The fate of solar and rail real estate investment trust Power REIT still hinges on the outcome of litigation with the lessees of its rail asset.  This case will likely go to trial in the first quarter of 2015.  While I believe both that the facts of the case favor Power REIT, and that, even if the case goes entirely against the company after a lengthy and expensive trial and appeals process, it will not be catastrophic for Power REIT.  The lessee’s goal in the case is to maintain the status quo when Power REIT attempted to foreclose. 

Power REIT’s CEO tells me that the judge was hard to gauge during the most recent hearing, and I have no reason to change the rough valuation I gave for Power REIT during the last update.  That conservatively gave PW an expected value per share of about $10.75.

I was thinking about dropping Power REIT from the 2015 list mostly because of illiquidity, which causes large swings such as the recent decline for very little reason.  Since the last couple months have seen such a decline, I’ll probably keep it in the 2015 list unless a Santa Claus rally brings it closer to my valuation.

10. Alterra Power Corp. (TSX:AXY, OTC:MGMXF).
12/26/2013 Price: C$0.28. Low Target: C$0.20.  High Target: C$0.60.
No Dividend.
Current Price: C$0.33   YTD Total C$ Return: 17.9% .  YTD Total US$ Return: 8.8%.

Renewable energy developer and operator Alterra Power has delivered well in 2014, despite the weak Canadian dollar.  Although I think it is still considerably undervalued, I am considering dropping it from the list simply because its advance and other stocks’ declines make it relatively less attractive, but I’ll keep it in my own portfolio because I think it has farther to run.

Conclusion

With the recent sharp declines by many big name clean energy stocks, now is a great time for people with money to invest in the sector.  Although it’s always nice to see bargains, it can be a bit painful to sell other stocks which may have also fallen to invest in the new opportunities.  Fortunately, followers of my annual model portfolio will have at least some cash from the buyout of Primary Energy to deploy next year.

As for the other three stocks I may drop from the 2015 list, I plan to hold them and will probably write about them again, even if I’m no longer covering them in my monthly updates.

Disclosure: Long HASI, PFB/PFBOF, CSE/MCQPF, ACCEL/ACGPF, NFI/NFYEF, AMRC, MIXT, PW, AXY/MGMXF.  

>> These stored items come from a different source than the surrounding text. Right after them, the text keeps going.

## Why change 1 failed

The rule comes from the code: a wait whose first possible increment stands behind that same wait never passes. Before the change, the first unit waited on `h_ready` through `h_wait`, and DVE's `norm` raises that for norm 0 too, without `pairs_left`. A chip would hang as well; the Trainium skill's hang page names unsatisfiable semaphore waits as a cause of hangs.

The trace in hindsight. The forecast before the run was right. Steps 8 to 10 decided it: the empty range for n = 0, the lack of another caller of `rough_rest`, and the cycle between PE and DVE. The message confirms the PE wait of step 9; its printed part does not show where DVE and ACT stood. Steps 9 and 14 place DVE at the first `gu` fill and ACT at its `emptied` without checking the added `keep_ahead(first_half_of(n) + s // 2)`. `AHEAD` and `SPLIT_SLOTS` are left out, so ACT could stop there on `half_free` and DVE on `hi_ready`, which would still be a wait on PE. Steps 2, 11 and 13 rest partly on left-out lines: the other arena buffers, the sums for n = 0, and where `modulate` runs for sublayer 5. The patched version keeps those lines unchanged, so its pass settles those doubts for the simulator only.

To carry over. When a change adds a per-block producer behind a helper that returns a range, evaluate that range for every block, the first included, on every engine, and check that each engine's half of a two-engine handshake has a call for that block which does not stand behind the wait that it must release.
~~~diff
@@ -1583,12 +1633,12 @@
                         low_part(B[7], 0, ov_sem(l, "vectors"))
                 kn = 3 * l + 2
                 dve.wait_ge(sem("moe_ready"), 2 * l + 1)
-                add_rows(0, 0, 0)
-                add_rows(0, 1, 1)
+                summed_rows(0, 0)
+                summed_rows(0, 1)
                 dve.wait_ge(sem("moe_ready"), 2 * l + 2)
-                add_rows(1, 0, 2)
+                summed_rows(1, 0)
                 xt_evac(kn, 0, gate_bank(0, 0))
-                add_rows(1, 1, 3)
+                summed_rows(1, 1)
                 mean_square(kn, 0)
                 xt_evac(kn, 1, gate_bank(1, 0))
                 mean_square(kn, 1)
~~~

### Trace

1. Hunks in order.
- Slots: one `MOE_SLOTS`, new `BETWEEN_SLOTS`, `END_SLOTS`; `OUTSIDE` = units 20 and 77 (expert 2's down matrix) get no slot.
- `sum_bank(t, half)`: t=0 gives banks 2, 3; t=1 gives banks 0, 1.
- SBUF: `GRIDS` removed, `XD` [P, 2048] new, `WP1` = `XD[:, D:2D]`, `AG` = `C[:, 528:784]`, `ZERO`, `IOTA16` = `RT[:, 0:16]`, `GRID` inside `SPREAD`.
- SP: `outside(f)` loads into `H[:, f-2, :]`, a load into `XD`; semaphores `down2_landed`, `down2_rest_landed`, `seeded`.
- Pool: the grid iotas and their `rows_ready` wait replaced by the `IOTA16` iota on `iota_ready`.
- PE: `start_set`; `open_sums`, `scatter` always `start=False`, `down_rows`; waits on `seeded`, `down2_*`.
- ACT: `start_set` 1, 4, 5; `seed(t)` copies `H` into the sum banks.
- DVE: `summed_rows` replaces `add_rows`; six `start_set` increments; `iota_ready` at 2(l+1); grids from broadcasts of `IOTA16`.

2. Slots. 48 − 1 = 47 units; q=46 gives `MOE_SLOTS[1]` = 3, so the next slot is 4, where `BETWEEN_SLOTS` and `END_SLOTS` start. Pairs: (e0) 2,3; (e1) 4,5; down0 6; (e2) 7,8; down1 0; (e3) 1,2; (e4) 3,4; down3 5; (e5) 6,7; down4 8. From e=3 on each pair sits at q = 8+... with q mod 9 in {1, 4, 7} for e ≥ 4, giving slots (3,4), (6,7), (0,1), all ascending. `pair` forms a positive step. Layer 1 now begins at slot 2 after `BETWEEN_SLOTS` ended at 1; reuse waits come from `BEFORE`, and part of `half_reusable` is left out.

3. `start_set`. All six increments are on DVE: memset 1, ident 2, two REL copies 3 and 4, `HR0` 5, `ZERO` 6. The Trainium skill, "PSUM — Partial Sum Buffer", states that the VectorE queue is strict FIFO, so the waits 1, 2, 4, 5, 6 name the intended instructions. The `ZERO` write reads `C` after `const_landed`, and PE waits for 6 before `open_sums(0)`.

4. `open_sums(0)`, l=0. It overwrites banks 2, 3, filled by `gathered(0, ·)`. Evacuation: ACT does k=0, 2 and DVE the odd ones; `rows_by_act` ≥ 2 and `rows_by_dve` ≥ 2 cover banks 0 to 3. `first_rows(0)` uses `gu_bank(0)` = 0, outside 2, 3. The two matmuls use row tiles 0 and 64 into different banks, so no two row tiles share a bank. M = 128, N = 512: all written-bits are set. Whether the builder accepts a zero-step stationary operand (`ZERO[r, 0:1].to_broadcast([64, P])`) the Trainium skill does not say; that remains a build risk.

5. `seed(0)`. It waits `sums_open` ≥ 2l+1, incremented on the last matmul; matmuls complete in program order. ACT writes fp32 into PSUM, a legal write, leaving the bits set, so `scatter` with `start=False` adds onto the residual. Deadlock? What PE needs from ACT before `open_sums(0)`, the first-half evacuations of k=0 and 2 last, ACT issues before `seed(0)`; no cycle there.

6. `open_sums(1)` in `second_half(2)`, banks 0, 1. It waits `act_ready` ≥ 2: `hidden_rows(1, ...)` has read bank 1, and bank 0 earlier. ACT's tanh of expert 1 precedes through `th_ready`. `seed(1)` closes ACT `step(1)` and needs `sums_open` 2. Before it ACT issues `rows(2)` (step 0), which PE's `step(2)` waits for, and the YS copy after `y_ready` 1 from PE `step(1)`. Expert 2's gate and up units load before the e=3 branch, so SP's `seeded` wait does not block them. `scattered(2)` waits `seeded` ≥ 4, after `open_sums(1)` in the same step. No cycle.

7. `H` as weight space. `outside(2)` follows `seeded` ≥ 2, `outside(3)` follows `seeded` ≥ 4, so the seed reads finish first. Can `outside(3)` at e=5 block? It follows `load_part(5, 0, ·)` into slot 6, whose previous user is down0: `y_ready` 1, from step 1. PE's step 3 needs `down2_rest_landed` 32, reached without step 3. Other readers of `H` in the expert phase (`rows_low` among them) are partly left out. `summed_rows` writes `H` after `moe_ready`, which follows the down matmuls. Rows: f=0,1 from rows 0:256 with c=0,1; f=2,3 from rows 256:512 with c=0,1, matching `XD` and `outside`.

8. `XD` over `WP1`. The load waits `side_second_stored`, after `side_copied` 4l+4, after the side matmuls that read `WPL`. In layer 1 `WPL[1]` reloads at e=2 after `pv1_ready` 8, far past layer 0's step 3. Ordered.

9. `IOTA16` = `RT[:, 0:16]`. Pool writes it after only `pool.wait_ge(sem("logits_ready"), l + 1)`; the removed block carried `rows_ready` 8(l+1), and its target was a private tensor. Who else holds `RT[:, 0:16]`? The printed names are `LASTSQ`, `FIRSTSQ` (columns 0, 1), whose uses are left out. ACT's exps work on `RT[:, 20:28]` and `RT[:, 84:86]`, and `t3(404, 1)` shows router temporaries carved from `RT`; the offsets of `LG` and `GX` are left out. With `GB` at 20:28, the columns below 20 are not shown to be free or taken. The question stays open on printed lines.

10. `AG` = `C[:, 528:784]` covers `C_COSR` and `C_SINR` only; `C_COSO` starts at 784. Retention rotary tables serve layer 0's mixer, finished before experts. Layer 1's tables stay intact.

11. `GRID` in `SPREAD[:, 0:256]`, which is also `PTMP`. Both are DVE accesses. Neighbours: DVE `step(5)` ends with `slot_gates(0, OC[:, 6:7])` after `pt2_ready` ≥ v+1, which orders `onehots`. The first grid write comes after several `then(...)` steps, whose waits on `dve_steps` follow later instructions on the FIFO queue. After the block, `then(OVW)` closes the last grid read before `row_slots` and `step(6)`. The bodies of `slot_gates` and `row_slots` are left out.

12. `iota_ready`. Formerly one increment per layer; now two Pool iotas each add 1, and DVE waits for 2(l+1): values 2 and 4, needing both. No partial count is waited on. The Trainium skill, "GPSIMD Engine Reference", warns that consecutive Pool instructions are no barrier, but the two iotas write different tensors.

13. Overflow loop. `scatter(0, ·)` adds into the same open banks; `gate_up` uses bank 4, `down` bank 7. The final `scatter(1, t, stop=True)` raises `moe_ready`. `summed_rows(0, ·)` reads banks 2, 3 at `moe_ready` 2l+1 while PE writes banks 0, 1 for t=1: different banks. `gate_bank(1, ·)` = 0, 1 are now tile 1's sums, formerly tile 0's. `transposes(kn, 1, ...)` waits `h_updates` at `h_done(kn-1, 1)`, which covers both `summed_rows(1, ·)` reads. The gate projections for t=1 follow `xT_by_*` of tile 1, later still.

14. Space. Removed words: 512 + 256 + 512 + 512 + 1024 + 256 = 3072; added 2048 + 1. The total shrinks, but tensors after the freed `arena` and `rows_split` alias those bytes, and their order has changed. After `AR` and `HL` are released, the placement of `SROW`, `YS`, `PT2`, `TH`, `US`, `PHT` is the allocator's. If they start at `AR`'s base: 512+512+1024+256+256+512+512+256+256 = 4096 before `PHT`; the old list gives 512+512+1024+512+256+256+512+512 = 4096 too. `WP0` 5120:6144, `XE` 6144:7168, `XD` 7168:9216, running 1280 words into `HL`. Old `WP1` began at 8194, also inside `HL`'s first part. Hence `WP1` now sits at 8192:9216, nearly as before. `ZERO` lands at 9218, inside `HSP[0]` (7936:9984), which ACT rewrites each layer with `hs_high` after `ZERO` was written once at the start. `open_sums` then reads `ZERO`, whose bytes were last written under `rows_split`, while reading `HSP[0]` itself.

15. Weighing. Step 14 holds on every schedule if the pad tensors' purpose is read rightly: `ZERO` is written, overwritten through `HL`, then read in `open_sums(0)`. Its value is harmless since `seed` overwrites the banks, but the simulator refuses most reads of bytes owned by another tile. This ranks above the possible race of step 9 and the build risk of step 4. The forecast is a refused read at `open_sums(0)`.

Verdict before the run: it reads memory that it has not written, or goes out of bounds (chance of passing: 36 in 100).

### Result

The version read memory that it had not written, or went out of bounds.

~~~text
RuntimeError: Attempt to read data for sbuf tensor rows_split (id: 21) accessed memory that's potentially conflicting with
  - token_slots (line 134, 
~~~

DISCLAIMER: Past performance is not a guarantee or a reliable indicator of future results.  This article contains the current opinions of the author and such opinions are subject to change without notice.  This article has been distributed for informational purposes only. Forecasts, estimates, and certain information contained herein should not be considered as investment advice or a recommendation of any particular security, strategy or investment product.  Information contained herein has been obtained from sources believed to be reliable, but not guaranteed.